03 The Background and Context of Prime Rate

This brings us to mortgage loans as a mainstream funding channel. In many cases, borrowers take advantage of the fixed interest accommodations that mortgage lenders offer on real estate when they suspect that Prime Interest Rates will likely increase. So, in 2020 when the PR was 3.25% (less than half of November 2022), lenders pinned it on many mortgages (globally considered the safest asset security loan available). As a result, savvy borrowers jumped at the option of locking in the interest rate at the prime level for the entire loan term (generally between fifteen and thirty years).

Conversely, those mortgagees who stayed with a variable rate witnessed their rates escalating quickly to 7%. But, of course, it’s all a matter of timing. Fixing the rate when the Fed’s DR increases are near the top of the cycle may work against you when it goes in the opposite direction. However, the bottom line is that, not surprisingly, fixed-rate mortgages are the most popular amongst US borrowers.


The takeaway is that the US banks and other American registered lenders are arguably the most aggressive interpreters of the Prime Rate definition versus the other three currency funder participants, with Australia a close second. The net result is that first-world countries facing the same economic pressures react similarly. All are afraid of escalating price levels eroding consumer buying power.

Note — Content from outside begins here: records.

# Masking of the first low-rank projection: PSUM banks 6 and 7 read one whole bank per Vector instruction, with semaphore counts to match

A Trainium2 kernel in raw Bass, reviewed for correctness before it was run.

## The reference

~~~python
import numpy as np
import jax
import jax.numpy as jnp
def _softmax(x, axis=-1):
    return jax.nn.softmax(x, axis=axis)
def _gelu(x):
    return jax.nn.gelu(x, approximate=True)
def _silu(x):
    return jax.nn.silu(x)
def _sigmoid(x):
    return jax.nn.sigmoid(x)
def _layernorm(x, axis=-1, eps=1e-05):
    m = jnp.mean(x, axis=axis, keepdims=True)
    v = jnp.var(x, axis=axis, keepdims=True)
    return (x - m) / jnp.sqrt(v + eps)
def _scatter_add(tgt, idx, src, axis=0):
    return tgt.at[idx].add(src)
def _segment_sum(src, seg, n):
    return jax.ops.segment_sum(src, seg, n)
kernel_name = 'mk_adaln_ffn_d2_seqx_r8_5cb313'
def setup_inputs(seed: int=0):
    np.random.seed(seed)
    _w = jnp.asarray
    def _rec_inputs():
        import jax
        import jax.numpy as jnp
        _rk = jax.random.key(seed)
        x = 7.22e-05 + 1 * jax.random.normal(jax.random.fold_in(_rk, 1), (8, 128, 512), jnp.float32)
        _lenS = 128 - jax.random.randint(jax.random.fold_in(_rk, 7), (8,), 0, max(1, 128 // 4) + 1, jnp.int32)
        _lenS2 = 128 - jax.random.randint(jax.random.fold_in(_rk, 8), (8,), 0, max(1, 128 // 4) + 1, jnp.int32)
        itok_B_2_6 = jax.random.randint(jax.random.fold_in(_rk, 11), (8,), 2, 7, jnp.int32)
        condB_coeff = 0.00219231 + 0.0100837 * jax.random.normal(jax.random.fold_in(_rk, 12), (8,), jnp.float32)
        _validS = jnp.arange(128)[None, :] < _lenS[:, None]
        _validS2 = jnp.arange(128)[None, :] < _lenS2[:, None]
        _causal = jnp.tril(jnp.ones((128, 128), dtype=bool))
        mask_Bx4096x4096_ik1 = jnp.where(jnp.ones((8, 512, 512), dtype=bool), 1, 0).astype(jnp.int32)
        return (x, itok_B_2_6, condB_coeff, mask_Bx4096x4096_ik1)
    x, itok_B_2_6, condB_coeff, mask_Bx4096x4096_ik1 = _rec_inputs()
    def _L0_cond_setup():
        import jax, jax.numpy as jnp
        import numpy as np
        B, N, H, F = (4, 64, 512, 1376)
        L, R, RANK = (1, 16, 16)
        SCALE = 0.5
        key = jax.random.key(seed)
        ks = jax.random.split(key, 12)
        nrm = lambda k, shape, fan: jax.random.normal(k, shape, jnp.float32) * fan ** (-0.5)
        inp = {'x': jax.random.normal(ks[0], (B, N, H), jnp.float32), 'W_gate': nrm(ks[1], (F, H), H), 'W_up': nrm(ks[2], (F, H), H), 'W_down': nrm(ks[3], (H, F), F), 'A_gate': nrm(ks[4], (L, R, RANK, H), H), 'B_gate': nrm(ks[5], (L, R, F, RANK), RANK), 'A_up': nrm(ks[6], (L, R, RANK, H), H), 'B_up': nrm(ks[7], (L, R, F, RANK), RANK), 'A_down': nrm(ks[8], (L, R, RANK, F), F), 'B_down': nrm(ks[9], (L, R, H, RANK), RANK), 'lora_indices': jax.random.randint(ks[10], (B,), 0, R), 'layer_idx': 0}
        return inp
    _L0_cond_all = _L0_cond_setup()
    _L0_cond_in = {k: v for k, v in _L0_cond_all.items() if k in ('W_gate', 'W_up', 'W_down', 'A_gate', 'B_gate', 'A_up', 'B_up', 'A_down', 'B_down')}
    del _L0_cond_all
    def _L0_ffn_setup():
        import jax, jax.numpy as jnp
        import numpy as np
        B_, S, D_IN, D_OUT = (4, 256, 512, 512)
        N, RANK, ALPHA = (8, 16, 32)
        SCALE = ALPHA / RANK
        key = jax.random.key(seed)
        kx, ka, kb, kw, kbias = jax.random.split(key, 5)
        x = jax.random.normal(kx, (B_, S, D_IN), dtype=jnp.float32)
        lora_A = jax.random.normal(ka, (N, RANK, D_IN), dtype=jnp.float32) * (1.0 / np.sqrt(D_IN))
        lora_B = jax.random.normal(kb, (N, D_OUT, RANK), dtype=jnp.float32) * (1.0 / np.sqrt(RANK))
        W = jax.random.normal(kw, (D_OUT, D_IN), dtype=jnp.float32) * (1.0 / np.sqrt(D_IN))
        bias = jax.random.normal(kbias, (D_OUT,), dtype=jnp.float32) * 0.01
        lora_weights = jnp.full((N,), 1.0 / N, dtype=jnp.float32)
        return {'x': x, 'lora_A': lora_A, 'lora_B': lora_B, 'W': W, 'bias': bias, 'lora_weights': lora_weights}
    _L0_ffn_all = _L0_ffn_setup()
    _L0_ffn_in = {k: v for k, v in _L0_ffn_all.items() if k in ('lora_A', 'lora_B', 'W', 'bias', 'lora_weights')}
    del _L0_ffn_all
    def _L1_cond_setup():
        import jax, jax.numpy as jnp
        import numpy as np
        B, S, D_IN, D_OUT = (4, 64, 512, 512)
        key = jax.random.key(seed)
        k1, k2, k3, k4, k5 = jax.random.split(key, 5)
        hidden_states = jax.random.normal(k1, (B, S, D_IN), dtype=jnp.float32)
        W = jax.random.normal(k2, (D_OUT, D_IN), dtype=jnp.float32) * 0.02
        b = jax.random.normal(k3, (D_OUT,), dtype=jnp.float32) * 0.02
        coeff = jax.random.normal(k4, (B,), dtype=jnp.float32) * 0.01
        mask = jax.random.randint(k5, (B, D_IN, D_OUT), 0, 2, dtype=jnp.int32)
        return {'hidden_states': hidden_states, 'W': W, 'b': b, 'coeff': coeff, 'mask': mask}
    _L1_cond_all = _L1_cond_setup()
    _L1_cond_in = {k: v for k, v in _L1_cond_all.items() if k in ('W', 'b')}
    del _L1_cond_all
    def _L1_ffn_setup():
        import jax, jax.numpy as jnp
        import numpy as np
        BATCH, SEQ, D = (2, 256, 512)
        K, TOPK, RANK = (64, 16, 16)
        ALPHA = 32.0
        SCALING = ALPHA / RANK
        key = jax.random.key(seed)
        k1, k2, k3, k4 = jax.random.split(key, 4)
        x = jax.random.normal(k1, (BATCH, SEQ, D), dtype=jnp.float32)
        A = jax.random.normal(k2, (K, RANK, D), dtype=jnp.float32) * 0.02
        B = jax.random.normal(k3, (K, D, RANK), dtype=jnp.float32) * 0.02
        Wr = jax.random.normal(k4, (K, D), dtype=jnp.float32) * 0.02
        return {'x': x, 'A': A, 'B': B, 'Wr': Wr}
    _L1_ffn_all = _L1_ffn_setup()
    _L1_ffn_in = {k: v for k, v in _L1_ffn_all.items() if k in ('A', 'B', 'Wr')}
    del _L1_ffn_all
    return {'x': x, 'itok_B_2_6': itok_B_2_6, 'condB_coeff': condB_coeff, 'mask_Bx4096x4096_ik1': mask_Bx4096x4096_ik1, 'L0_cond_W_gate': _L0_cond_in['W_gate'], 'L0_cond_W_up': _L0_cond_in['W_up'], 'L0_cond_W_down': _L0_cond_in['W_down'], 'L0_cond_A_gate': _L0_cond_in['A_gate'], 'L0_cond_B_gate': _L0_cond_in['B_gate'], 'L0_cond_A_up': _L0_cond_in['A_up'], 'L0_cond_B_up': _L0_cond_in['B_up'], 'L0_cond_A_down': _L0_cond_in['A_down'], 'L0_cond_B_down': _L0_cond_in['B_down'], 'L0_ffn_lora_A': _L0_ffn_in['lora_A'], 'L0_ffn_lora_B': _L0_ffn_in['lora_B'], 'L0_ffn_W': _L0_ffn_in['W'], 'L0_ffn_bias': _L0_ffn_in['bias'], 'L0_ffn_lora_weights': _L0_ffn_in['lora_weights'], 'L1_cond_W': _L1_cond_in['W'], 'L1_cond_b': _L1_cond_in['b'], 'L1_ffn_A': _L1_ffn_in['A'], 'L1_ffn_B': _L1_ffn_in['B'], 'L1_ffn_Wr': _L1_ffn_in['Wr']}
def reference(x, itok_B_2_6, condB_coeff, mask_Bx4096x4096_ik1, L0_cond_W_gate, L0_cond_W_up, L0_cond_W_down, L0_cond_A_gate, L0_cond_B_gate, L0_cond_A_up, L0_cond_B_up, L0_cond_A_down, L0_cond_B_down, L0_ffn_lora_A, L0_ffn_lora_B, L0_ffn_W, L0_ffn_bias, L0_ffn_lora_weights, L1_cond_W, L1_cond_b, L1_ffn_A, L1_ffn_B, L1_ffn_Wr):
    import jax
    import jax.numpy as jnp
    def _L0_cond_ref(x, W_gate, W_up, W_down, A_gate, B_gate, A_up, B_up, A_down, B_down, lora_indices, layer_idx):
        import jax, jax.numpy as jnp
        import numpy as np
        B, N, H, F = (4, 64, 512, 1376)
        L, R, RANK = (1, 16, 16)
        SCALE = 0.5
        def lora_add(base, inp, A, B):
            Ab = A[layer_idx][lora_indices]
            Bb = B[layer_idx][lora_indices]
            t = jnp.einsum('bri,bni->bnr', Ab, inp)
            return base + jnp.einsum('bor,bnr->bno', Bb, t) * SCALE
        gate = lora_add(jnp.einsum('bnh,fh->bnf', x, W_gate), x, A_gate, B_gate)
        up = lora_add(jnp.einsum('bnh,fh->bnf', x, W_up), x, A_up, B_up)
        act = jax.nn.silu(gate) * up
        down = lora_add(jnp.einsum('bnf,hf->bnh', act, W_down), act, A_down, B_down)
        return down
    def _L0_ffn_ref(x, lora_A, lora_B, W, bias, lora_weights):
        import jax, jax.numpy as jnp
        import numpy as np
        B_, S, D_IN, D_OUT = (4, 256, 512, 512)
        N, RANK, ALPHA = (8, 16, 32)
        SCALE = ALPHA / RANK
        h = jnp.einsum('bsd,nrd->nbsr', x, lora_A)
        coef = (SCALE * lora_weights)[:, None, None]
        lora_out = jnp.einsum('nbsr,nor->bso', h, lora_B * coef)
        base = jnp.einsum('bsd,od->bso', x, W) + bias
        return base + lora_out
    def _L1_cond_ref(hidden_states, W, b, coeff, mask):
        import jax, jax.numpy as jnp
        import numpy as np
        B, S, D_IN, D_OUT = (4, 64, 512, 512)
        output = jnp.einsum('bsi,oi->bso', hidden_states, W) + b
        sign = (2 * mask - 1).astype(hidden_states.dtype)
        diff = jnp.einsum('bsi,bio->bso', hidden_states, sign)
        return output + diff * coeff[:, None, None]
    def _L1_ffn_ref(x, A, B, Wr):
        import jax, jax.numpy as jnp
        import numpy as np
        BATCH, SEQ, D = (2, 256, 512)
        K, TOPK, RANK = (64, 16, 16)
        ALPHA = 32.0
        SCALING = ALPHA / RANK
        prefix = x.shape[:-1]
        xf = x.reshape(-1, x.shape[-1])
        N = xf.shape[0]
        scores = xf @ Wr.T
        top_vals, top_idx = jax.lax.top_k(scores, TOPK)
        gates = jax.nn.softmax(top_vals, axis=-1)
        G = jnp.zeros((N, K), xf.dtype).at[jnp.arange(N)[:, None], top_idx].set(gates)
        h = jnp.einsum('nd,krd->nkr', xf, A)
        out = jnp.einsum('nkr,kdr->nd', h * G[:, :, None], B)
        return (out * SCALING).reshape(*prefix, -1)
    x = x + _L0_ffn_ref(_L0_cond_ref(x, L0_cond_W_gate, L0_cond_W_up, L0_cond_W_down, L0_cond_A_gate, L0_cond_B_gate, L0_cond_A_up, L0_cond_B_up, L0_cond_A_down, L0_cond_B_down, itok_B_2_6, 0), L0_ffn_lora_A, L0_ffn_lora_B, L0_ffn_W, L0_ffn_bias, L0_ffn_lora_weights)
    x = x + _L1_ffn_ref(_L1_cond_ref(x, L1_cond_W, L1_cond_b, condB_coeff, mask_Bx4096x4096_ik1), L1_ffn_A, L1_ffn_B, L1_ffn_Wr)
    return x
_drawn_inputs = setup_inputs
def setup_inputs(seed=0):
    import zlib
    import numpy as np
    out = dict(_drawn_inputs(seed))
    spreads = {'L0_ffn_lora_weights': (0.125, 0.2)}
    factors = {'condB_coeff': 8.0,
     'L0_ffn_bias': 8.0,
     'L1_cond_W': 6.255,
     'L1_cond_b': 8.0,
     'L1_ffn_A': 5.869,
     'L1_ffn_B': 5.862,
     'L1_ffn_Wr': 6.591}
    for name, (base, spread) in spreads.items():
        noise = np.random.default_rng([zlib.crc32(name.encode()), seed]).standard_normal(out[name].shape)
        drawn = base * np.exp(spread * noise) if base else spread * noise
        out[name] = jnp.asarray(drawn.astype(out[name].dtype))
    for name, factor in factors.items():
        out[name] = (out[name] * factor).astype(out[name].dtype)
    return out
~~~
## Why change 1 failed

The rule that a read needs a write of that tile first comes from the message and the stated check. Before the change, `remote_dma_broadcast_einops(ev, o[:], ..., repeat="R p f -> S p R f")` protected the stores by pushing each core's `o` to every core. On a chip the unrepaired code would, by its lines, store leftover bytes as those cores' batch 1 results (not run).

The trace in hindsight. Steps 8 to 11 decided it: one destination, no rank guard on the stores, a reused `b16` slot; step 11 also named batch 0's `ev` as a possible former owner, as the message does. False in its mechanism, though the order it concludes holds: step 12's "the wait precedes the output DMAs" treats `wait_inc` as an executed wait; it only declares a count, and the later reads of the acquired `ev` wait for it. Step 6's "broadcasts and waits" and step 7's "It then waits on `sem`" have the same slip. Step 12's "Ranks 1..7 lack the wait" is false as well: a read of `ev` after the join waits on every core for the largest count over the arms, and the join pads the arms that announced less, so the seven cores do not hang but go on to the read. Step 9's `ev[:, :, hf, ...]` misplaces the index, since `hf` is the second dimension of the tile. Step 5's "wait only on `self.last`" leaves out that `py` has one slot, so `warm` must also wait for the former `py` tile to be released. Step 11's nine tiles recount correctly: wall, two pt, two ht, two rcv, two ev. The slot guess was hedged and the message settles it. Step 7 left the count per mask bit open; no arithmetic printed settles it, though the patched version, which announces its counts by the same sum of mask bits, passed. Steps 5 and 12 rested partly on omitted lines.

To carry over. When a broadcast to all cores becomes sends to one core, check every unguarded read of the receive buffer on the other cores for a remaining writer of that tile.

However, this is not rocket-science methodology. The central regulators in these countries have only one tool to moderate things – the DR rate. Moreover, they desperately rely on the banks and other lending institutions to react by adjusting the loan prices accordingly. Frequently, DR regulators can overdo it, throwing the nation into a recession. Getting the balance right is tricky, more of an art than a science.